WEST Coast has pitched for special access to its Next Generation Academy players as clubs fight for their share of junior talent ahead of next month's AFL Commission meeting.

Debate on club academies is flaring across the League as the AFL prepares to rule on the future of Greater Western Sydney's rich recruiting zone in southern NSW.

Eagles CEO Trevor Nisbett is not opposed to the Giants retaining their Academy borders, which recruiters say cross into traditional football recruiting zones. 

But he said it defied logic to deny clubs like West Coast access to the players it developed in Next Generation academies. 

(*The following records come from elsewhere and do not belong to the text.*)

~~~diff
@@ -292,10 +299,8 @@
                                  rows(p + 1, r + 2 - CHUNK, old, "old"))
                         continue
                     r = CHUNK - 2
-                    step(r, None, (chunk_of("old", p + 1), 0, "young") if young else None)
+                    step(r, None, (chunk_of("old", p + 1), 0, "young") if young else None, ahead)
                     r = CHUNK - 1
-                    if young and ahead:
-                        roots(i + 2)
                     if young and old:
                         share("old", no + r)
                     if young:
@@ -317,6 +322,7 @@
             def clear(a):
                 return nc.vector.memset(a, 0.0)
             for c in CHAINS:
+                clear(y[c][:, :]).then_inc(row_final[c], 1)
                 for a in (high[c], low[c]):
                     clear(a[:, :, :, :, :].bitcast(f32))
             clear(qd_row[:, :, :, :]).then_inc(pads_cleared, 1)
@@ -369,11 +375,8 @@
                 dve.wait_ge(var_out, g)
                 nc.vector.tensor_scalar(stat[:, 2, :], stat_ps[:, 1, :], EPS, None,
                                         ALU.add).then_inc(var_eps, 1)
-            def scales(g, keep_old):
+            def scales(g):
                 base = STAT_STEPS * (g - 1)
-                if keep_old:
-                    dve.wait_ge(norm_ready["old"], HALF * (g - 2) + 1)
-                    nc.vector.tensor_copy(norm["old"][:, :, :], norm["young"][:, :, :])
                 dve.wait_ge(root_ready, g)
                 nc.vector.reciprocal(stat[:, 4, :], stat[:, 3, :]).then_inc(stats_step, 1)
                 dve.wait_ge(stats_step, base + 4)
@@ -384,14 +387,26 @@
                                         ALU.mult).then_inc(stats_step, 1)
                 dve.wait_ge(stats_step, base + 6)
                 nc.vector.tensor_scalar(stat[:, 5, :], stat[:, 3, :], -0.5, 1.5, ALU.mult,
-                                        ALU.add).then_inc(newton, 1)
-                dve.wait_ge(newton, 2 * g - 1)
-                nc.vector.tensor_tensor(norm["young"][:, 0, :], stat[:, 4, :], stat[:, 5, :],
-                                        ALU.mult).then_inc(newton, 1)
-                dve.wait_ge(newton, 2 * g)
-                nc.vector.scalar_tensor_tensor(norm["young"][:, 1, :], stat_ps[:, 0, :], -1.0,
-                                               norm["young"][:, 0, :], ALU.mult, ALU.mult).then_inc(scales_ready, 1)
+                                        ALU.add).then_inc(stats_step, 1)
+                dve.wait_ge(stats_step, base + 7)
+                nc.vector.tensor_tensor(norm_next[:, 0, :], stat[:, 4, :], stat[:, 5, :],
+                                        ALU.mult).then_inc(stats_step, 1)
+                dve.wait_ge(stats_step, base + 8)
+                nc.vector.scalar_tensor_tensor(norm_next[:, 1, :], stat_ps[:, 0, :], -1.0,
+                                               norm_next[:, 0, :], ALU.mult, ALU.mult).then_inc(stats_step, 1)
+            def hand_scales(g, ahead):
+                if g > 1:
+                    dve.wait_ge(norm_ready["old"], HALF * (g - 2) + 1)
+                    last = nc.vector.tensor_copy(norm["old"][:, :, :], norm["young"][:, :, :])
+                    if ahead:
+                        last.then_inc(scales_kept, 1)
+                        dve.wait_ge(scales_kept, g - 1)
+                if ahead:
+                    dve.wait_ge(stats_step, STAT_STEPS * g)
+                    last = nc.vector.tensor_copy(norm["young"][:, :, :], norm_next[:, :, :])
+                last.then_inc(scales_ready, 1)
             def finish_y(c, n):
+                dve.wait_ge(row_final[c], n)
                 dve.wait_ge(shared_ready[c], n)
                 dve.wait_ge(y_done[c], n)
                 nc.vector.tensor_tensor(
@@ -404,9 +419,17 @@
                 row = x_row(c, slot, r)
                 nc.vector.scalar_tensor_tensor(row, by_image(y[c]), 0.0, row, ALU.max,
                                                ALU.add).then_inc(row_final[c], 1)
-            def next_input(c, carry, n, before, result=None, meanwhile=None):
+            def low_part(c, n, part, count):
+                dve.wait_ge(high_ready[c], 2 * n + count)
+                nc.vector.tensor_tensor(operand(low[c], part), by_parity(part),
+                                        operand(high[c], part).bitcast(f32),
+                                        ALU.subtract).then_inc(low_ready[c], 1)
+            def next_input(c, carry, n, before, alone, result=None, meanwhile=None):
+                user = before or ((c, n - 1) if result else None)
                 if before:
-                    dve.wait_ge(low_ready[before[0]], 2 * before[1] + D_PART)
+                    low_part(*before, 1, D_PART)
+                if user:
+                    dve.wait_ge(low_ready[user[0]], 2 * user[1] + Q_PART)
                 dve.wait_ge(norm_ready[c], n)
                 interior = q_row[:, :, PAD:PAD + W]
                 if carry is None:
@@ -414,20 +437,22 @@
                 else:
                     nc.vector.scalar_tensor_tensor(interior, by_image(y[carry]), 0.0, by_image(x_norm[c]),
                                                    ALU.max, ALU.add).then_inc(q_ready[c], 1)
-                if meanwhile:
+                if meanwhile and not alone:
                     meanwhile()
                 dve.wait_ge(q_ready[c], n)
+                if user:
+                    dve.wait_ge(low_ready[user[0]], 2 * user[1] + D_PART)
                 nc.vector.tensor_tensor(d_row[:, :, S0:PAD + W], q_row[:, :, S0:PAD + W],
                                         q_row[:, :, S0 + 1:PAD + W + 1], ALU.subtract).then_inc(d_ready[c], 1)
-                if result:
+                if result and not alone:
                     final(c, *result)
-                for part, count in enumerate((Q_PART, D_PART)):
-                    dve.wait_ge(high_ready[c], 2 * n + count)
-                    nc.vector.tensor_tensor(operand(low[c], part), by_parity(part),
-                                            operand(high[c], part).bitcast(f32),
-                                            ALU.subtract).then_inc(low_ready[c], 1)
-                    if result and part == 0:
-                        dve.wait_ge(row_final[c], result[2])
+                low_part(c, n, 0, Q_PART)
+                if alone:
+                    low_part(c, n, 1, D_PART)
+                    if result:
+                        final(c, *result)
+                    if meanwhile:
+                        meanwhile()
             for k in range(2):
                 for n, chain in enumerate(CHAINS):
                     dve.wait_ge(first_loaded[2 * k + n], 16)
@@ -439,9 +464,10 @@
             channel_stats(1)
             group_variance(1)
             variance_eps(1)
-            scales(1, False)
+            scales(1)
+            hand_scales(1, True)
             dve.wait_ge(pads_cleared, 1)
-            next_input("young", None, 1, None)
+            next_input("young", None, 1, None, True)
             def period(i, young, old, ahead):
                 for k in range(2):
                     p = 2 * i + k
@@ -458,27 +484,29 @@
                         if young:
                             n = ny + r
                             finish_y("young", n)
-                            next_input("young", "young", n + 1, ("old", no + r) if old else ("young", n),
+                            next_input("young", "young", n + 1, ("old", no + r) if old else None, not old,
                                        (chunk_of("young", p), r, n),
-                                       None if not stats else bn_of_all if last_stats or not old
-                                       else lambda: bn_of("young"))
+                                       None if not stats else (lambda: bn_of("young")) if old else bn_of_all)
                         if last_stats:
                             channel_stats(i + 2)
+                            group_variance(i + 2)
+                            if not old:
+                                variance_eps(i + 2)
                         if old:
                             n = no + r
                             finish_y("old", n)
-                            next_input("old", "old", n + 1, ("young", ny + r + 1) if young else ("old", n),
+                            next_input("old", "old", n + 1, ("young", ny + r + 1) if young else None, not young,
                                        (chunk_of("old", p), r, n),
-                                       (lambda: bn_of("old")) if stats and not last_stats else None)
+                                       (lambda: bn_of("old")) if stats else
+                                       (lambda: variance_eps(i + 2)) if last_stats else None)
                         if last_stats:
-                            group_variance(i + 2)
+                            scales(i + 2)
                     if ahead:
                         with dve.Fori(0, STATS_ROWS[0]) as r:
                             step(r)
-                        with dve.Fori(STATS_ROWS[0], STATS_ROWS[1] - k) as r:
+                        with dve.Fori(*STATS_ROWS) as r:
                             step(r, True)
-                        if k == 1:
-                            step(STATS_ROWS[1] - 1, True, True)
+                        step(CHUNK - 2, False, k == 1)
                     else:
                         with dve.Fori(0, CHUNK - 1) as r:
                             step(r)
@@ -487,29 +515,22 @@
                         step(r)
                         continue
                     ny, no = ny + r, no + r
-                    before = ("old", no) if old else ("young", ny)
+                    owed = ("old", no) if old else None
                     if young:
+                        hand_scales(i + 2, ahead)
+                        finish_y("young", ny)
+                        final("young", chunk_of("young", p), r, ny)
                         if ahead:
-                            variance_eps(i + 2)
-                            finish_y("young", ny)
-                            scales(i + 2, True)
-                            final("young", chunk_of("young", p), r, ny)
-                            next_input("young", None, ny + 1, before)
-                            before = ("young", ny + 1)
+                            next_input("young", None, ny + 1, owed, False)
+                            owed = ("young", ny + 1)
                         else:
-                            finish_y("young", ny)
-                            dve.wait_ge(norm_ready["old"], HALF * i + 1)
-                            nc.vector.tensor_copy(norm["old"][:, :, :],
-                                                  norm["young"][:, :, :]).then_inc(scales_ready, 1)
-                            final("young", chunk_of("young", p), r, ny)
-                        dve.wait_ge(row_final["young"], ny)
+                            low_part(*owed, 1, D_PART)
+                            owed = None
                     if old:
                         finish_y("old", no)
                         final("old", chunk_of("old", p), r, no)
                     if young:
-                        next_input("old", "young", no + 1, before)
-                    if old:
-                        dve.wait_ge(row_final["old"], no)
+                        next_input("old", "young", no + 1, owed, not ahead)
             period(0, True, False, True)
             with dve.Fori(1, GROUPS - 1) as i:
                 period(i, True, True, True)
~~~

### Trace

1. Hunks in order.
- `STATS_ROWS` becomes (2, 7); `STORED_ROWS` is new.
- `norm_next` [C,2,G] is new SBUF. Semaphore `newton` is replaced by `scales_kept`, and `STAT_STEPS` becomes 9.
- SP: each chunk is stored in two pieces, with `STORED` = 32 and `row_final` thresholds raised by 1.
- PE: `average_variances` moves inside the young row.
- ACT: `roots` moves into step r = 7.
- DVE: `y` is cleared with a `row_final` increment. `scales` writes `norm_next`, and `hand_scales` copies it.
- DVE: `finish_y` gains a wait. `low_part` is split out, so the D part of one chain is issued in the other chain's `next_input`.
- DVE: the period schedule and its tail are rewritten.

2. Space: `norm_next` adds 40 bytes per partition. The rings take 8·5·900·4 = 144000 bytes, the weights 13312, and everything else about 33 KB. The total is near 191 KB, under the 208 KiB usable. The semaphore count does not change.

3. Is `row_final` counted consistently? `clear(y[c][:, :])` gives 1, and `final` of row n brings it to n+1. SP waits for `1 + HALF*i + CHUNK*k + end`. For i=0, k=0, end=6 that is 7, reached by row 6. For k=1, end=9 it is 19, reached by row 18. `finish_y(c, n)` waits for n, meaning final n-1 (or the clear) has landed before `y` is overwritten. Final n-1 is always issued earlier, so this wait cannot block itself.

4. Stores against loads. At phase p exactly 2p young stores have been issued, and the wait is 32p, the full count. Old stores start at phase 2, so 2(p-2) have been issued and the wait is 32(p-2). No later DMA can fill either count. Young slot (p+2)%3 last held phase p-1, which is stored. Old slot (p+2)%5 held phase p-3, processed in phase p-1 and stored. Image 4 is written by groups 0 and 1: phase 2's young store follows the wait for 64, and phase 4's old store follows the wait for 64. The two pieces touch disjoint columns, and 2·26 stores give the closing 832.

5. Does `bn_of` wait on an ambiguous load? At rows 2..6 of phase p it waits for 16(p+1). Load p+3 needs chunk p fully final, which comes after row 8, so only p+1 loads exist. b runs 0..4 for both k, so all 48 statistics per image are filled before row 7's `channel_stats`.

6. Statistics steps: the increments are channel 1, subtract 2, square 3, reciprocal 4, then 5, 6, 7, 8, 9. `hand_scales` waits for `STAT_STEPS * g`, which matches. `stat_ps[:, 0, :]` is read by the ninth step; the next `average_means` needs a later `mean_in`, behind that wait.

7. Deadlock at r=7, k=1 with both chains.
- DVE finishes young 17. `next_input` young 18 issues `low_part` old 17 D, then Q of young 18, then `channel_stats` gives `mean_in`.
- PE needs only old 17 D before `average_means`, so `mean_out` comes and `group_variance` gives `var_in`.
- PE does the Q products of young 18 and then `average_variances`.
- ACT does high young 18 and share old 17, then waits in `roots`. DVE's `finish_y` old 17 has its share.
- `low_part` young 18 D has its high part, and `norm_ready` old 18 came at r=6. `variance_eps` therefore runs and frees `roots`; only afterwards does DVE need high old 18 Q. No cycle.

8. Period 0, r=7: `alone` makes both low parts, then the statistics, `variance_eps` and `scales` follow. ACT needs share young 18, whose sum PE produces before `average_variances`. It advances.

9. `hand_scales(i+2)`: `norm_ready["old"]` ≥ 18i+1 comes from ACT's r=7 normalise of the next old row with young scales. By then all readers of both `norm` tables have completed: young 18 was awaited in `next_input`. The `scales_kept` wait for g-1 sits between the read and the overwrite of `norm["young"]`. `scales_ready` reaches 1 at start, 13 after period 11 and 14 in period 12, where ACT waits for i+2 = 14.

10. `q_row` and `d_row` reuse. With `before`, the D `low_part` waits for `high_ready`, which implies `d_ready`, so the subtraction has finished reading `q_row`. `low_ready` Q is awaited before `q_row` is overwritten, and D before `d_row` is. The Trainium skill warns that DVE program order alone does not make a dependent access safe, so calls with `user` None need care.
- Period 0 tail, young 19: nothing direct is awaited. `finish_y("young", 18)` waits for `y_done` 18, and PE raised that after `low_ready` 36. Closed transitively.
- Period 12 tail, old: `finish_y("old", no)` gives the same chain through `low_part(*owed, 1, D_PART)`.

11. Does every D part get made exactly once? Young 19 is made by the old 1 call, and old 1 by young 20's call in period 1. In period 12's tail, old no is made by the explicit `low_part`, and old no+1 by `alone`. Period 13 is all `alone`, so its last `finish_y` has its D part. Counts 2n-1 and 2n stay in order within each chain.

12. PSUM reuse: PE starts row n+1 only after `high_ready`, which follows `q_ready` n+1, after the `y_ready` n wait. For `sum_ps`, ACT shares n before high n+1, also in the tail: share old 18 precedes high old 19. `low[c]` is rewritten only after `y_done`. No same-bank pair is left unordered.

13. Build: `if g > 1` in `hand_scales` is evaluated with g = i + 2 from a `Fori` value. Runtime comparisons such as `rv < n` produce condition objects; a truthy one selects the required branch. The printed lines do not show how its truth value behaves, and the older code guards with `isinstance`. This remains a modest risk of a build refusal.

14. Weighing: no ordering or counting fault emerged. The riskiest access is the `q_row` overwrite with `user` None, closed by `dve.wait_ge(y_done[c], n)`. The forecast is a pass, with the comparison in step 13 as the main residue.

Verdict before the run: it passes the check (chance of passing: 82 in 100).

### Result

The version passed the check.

The Next Generation academies, which Fremantle also partners in, were established early last year to offer a high performance football talent program for emerging players from diverse backgrounds in Western Australia, including those from Aboriginal and Torres Strait Island communities.

"If we're being asked to develop and fund an under-represented area then we should have access to the players we develop," Nisbett told Fairfax Media.

"We'd be more supportive of the academies if we were getting rewarded for the effort and the work when we've got opposition zones in the northern states where the same rules don't apply. 

"It's an argument that defies logic in my view."

West Coast and Fremantle are not given special access to indigenous players from their Next Generation academies unless they come from the Pilbara and the Kimberley respectively.

Nisbett said he had met with the AFL to discuss the issue, stressing that both WA clubs were developing an area that was under-represented in the AFL and WAFL state competition.

While the Eagles push for access to its Next Generation Academy, Brisbane Lions CEO Greg Swann said a return to special zone access across the AFL would not benefit the competition.

"There will be a lot of pressure from clubs putting time and effort into their new academies wanting to recruit those players," Swann told Fairfax Media.

"There'll be a push back to zones and we don't want to see that."

The AFL Commission will meet next month to rule on the future of the Giants' recruiting borders.

GWS CEO David Matthews this week said rival recruiters "overrate, or exaggerate the talent of the guys in our Academy", imploring the AFL to leave its recruiting zone intact.